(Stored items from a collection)
=-=-=

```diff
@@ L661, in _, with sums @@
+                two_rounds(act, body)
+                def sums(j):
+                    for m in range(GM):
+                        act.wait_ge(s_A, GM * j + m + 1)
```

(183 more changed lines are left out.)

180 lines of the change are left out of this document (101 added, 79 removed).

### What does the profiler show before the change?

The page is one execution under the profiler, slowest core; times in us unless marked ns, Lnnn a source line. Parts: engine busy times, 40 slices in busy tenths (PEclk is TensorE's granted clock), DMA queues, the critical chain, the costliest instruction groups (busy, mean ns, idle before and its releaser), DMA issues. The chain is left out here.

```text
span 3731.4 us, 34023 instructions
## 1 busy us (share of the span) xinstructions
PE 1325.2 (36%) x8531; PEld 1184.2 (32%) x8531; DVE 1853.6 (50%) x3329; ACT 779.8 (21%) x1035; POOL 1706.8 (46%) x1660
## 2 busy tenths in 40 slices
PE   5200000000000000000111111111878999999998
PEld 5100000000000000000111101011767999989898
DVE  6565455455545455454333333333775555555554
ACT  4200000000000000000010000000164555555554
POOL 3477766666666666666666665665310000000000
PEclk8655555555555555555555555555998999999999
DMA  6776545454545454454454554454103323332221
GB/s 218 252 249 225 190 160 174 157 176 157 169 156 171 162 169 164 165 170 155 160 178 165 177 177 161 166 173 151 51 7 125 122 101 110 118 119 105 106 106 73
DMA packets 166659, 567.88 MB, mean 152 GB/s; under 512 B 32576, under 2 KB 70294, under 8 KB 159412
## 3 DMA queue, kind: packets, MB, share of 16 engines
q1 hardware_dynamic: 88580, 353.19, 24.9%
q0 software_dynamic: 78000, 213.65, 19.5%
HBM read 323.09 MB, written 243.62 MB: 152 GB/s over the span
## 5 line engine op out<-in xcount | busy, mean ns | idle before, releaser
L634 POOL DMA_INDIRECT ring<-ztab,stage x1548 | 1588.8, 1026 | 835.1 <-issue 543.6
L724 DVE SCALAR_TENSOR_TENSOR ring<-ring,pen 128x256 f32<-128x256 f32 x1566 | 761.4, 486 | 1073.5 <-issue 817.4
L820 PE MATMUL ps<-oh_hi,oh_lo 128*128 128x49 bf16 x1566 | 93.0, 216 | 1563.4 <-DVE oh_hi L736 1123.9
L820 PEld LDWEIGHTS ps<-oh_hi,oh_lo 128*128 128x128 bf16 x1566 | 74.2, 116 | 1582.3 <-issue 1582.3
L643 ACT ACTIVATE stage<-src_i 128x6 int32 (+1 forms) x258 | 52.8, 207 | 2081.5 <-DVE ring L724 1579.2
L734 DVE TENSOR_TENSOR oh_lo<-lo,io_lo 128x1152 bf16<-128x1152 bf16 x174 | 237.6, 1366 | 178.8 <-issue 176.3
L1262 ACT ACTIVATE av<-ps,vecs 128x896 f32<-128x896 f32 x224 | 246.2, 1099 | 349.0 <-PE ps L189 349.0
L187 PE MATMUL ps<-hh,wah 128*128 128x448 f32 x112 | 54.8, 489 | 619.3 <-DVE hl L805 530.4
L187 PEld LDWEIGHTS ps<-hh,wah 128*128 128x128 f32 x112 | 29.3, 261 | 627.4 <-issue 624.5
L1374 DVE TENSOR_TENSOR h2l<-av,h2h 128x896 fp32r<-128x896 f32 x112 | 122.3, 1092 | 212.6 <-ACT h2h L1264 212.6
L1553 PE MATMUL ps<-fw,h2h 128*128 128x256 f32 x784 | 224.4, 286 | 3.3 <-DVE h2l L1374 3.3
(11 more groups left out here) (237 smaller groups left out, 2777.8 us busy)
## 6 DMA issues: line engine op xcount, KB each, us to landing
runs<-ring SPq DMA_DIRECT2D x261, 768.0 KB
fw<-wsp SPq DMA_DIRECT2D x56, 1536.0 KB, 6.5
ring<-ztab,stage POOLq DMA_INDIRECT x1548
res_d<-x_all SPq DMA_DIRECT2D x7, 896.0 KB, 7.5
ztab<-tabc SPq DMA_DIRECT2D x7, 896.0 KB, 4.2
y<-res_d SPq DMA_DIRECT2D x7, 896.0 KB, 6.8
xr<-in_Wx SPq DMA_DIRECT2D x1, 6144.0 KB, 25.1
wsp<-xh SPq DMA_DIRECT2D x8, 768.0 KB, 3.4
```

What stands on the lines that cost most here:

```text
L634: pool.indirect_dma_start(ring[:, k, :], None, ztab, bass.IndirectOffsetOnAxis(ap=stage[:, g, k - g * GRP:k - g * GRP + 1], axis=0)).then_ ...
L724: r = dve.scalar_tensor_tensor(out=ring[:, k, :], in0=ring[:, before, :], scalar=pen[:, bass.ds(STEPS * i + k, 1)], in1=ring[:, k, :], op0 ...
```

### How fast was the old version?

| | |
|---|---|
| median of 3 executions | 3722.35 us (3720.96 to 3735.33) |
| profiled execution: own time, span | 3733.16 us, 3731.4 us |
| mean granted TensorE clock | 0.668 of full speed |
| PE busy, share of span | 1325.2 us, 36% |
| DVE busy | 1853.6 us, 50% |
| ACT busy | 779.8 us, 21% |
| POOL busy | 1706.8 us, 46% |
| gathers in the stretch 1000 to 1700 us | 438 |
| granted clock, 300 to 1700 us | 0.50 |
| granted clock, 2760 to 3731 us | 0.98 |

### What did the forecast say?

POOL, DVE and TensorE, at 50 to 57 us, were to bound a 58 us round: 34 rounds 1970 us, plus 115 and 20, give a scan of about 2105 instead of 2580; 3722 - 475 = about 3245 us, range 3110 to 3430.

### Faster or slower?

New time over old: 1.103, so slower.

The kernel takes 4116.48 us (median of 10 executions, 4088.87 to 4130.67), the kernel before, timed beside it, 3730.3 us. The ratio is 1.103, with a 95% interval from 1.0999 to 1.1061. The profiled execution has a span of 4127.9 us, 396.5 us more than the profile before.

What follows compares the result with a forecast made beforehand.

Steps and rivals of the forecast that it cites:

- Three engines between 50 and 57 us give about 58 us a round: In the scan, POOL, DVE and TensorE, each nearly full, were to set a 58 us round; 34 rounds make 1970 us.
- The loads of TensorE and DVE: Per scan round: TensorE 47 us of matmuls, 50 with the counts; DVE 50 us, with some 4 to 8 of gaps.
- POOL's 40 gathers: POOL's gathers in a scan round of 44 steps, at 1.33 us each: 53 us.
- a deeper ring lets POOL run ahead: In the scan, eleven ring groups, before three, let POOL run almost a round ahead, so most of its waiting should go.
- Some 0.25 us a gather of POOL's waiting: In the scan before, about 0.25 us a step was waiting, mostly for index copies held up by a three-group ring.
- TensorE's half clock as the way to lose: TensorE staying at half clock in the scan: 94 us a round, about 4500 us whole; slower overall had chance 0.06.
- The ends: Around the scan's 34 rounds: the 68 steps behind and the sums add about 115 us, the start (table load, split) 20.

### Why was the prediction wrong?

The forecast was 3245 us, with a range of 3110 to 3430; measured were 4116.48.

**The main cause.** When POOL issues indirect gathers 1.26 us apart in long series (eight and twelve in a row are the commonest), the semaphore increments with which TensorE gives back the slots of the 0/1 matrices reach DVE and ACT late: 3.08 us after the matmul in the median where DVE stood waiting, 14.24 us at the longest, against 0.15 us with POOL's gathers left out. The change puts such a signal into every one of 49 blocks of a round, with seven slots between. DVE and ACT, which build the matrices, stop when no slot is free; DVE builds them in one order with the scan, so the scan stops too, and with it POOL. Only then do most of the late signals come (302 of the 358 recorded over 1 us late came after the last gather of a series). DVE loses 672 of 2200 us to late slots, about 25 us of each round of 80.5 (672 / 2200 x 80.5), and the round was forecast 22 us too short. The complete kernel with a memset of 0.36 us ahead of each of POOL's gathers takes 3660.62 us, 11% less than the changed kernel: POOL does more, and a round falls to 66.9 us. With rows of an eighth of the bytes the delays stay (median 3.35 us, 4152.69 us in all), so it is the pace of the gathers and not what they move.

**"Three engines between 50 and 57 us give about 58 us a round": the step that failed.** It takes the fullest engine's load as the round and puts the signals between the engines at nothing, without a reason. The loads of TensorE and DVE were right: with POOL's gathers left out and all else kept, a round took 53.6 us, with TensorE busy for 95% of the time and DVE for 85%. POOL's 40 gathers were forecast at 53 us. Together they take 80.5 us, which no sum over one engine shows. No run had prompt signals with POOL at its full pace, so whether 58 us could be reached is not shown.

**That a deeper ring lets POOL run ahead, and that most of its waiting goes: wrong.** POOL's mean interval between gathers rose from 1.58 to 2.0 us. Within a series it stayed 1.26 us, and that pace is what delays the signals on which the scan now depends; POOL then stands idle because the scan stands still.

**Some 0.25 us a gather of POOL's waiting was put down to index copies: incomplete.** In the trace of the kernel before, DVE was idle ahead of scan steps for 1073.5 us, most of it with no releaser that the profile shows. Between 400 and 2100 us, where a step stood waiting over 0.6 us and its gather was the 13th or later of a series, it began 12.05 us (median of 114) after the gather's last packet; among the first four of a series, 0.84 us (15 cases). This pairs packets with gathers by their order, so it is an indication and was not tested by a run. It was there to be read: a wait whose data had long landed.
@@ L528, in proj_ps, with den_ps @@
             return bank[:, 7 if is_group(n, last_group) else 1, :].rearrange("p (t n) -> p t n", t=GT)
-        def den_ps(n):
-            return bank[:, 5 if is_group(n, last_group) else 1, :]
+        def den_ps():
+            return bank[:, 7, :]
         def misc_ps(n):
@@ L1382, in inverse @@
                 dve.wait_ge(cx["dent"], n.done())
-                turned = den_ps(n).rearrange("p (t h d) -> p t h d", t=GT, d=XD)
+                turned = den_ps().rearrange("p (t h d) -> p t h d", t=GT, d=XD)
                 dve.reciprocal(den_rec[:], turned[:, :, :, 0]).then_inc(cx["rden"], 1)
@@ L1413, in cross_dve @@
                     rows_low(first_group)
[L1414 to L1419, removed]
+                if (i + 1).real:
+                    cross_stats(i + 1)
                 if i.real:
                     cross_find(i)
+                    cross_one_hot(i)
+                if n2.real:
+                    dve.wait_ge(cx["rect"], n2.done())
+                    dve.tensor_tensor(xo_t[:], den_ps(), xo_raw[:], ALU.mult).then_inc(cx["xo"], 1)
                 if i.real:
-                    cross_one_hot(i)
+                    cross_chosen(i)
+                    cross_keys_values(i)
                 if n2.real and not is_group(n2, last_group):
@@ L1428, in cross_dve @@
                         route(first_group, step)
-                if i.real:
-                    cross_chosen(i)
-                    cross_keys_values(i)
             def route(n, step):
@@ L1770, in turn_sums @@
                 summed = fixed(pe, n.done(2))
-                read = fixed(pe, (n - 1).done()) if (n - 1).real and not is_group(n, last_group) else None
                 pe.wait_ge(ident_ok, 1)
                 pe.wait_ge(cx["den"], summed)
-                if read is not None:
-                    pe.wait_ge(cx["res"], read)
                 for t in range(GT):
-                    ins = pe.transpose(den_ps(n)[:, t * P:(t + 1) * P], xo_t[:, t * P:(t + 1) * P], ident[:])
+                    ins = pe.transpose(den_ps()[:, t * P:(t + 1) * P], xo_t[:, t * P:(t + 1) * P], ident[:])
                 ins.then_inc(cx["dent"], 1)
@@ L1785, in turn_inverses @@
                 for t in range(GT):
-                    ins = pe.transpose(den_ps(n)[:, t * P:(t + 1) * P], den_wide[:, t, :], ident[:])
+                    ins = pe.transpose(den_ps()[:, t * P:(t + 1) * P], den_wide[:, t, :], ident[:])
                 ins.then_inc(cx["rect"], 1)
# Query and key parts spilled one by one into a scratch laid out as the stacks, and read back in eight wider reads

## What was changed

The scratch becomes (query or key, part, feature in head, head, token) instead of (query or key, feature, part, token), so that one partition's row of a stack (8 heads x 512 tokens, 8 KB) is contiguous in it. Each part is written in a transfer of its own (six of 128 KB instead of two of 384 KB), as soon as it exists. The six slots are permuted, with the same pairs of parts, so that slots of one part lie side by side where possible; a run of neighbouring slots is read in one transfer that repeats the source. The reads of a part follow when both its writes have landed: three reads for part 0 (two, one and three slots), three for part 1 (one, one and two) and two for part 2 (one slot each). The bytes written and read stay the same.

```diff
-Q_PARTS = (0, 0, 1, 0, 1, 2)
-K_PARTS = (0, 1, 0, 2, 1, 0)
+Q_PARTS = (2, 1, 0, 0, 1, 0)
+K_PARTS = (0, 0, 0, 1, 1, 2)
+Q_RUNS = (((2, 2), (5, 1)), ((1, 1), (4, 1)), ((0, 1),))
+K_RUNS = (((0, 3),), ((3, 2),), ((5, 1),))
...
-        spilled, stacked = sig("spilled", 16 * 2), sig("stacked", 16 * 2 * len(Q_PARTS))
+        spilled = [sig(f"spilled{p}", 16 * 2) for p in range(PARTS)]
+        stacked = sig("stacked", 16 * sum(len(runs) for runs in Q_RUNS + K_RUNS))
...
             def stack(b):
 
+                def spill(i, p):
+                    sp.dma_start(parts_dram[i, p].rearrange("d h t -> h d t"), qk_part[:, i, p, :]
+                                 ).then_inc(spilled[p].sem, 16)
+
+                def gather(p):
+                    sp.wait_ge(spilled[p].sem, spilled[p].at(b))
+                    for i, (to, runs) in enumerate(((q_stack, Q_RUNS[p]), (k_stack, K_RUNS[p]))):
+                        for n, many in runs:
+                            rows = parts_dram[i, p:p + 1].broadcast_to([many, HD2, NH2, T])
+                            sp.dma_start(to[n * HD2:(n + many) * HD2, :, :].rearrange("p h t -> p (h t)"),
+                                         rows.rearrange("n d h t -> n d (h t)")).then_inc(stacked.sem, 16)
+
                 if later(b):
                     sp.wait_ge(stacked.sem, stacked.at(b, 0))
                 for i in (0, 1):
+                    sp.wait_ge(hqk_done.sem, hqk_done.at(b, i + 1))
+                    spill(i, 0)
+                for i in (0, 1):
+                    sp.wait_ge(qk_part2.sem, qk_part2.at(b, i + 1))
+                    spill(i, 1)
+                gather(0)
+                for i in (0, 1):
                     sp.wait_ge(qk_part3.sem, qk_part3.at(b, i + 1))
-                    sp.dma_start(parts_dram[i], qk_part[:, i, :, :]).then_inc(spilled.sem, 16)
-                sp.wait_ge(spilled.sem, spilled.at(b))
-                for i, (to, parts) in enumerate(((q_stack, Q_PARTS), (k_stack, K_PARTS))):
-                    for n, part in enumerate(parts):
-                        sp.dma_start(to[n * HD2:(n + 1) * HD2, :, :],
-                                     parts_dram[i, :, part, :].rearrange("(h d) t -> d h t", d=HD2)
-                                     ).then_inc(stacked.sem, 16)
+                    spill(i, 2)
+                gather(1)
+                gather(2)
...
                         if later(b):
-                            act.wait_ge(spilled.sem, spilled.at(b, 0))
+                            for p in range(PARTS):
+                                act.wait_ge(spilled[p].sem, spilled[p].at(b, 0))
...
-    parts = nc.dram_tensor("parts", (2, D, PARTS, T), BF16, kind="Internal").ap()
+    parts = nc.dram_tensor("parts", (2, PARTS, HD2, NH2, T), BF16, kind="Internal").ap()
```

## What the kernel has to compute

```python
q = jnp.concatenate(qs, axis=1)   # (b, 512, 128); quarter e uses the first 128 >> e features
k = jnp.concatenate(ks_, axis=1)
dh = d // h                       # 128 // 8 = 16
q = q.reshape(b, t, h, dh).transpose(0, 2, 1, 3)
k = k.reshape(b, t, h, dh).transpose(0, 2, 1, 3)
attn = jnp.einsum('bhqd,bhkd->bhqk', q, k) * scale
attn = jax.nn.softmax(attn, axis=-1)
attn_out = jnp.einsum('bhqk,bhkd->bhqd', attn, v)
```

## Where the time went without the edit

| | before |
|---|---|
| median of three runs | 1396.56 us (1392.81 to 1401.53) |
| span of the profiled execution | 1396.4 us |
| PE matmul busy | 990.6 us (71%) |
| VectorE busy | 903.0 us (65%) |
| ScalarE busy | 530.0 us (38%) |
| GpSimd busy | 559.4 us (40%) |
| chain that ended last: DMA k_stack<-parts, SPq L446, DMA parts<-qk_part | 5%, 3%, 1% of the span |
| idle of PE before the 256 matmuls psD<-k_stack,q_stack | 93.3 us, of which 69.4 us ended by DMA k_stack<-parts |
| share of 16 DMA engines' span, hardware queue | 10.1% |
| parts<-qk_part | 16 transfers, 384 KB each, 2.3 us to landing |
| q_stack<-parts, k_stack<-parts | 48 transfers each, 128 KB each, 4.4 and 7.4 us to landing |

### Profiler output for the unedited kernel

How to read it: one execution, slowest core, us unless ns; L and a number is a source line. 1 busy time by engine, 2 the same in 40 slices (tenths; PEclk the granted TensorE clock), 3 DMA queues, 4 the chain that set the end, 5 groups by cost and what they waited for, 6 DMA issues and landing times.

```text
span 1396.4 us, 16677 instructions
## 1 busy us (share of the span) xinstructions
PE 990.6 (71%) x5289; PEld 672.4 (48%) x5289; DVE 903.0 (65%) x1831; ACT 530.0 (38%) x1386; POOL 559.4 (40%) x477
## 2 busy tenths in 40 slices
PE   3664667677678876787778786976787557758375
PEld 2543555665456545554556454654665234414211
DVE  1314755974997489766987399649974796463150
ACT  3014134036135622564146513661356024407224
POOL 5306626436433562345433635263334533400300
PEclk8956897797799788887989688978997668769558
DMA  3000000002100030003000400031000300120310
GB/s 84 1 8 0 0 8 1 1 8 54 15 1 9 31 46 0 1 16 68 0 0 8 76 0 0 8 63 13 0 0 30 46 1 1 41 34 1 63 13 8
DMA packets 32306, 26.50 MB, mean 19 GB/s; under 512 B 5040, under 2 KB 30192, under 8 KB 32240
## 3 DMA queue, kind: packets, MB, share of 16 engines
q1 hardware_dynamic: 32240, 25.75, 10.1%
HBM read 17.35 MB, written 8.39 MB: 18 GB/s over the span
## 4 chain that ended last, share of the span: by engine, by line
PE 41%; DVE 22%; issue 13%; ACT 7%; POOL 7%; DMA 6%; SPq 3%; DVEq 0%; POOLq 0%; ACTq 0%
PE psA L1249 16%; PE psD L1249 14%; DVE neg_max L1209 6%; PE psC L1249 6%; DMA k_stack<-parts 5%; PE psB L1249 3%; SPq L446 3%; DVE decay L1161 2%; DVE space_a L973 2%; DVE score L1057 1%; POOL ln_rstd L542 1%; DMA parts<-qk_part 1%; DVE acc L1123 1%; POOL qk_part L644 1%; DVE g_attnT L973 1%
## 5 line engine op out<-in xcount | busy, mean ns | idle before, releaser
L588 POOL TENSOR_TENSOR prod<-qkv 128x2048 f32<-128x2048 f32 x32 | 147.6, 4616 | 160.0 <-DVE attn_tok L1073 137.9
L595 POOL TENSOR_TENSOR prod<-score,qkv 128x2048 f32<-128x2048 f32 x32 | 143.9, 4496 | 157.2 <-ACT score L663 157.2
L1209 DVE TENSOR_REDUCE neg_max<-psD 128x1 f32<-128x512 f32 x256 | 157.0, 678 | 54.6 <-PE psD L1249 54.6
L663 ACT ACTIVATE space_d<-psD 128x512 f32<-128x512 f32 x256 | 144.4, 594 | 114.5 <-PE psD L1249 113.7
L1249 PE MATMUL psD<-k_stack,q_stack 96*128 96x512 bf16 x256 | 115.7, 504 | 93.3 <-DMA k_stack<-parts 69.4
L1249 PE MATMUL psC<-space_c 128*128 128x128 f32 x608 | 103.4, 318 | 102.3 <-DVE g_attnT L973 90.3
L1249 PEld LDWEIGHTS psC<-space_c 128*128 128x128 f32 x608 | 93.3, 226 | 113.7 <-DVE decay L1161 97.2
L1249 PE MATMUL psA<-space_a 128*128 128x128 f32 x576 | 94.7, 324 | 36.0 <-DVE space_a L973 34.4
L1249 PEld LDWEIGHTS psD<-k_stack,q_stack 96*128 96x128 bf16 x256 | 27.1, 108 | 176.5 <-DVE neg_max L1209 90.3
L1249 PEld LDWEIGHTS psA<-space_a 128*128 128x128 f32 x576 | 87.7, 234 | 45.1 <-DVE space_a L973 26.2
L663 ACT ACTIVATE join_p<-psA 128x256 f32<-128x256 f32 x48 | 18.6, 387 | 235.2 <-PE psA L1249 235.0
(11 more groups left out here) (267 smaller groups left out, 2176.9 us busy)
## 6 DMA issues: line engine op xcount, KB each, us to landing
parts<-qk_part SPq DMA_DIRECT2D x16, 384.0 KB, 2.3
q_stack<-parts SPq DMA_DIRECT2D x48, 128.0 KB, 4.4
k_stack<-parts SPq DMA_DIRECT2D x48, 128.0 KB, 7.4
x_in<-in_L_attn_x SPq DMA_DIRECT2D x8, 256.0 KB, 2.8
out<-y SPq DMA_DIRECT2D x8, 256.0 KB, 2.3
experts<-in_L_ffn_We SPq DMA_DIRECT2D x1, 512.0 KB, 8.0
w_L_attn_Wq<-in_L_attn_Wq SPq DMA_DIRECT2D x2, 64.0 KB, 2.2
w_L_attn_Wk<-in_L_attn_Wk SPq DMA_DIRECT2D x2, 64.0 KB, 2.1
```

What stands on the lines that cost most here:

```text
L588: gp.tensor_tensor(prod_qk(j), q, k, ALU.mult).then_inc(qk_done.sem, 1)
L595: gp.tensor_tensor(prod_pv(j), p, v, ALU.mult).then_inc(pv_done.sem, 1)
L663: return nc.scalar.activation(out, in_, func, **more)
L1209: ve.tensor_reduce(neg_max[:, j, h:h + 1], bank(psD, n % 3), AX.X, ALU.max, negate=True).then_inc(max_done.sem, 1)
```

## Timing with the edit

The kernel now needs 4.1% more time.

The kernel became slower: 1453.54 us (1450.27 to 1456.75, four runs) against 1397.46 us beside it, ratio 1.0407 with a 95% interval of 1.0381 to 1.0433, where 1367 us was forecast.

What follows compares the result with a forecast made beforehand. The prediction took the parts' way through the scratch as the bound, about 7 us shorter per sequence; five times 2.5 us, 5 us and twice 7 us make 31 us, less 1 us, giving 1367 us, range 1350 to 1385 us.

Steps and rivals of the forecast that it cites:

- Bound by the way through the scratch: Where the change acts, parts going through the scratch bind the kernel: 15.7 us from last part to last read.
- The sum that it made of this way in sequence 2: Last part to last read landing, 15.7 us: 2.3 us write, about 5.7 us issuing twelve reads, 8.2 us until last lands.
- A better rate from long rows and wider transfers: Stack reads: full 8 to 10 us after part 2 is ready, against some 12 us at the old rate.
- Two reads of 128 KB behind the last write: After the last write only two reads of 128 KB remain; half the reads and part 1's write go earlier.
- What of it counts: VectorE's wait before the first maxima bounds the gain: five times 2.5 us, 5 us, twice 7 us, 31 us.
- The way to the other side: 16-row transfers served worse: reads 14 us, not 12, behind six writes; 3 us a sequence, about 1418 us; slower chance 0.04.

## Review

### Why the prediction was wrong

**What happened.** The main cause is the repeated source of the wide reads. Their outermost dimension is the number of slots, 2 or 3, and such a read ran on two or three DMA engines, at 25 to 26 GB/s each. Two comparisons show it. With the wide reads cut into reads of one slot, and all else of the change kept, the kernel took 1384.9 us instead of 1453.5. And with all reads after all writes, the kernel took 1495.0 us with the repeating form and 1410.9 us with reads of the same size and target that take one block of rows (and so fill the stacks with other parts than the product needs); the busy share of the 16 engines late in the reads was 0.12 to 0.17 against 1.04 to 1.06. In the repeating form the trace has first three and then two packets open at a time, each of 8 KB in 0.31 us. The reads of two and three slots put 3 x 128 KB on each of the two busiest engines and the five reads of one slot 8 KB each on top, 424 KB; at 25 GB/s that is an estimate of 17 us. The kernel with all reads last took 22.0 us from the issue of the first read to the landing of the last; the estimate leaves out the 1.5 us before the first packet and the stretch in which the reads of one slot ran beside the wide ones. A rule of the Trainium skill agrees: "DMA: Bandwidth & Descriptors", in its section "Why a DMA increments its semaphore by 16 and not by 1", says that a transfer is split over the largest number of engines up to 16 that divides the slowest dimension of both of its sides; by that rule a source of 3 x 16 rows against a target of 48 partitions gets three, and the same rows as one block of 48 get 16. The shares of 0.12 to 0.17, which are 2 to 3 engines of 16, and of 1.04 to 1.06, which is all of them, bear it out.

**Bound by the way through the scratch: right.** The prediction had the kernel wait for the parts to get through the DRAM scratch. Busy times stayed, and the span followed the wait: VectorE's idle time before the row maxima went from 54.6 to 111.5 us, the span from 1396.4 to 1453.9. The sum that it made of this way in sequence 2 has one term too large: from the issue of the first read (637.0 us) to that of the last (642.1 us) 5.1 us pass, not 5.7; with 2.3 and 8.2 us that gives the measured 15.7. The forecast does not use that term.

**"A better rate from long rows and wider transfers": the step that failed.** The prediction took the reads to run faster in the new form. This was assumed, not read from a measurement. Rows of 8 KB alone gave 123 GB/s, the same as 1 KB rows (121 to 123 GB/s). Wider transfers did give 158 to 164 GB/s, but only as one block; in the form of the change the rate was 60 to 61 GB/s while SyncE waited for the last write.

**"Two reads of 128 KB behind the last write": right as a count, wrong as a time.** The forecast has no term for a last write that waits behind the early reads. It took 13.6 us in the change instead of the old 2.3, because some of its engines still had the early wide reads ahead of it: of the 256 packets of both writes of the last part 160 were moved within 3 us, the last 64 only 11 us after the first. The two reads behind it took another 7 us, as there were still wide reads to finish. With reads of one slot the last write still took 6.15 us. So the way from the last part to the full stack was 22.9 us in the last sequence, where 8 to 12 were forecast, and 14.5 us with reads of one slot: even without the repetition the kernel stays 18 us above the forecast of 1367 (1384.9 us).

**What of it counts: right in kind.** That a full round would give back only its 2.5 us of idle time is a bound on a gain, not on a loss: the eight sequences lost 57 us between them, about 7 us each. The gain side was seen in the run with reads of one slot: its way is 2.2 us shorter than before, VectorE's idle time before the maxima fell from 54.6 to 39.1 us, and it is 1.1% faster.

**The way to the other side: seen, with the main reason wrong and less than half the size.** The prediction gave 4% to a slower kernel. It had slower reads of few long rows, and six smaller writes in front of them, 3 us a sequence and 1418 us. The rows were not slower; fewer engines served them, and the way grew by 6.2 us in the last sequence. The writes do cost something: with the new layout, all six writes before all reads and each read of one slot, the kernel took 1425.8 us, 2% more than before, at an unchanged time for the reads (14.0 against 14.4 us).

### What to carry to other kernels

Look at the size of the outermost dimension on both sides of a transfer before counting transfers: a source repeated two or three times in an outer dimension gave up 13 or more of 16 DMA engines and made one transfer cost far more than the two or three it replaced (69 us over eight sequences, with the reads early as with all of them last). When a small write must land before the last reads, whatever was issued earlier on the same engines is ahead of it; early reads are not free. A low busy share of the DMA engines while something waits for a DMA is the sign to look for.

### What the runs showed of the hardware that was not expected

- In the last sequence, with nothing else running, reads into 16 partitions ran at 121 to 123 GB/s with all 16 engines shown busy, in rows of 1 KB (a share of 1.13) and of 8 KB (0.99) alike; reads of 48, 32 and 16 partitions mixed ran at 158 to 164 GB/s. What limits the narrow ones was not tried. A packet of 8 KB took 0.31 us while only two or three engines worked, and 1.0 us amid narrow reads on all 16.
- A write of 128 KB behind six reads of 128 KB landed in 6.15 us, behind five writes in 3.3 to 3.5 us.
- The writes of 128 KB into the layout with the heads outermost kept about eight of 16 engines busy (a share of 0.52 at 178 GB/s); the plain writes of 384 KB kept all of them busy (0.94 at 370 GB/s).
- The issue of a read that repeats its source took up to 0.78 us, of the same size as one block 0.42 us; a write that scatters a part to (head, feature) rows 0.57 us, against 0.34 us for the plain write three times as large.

=-=-=

Brief:
For each line of the entries that holds the word "bank", pull that line out.

Task response:
             return bank[:, 7 if is_group(n, last_group) else 1, :].rearrange("p (t n) -> p t n", t=GT)
-            return bank[:, 5 if is_group(n, last_group) else 1, :]
+            return bank[:, 7, :]
L1209: ve.tensor_reduce(neg_max[:, j, h:h + 1], bank(psD, n % 3), AX.X, ALU.max, negate=True).then_inc(max_done.sem, 1)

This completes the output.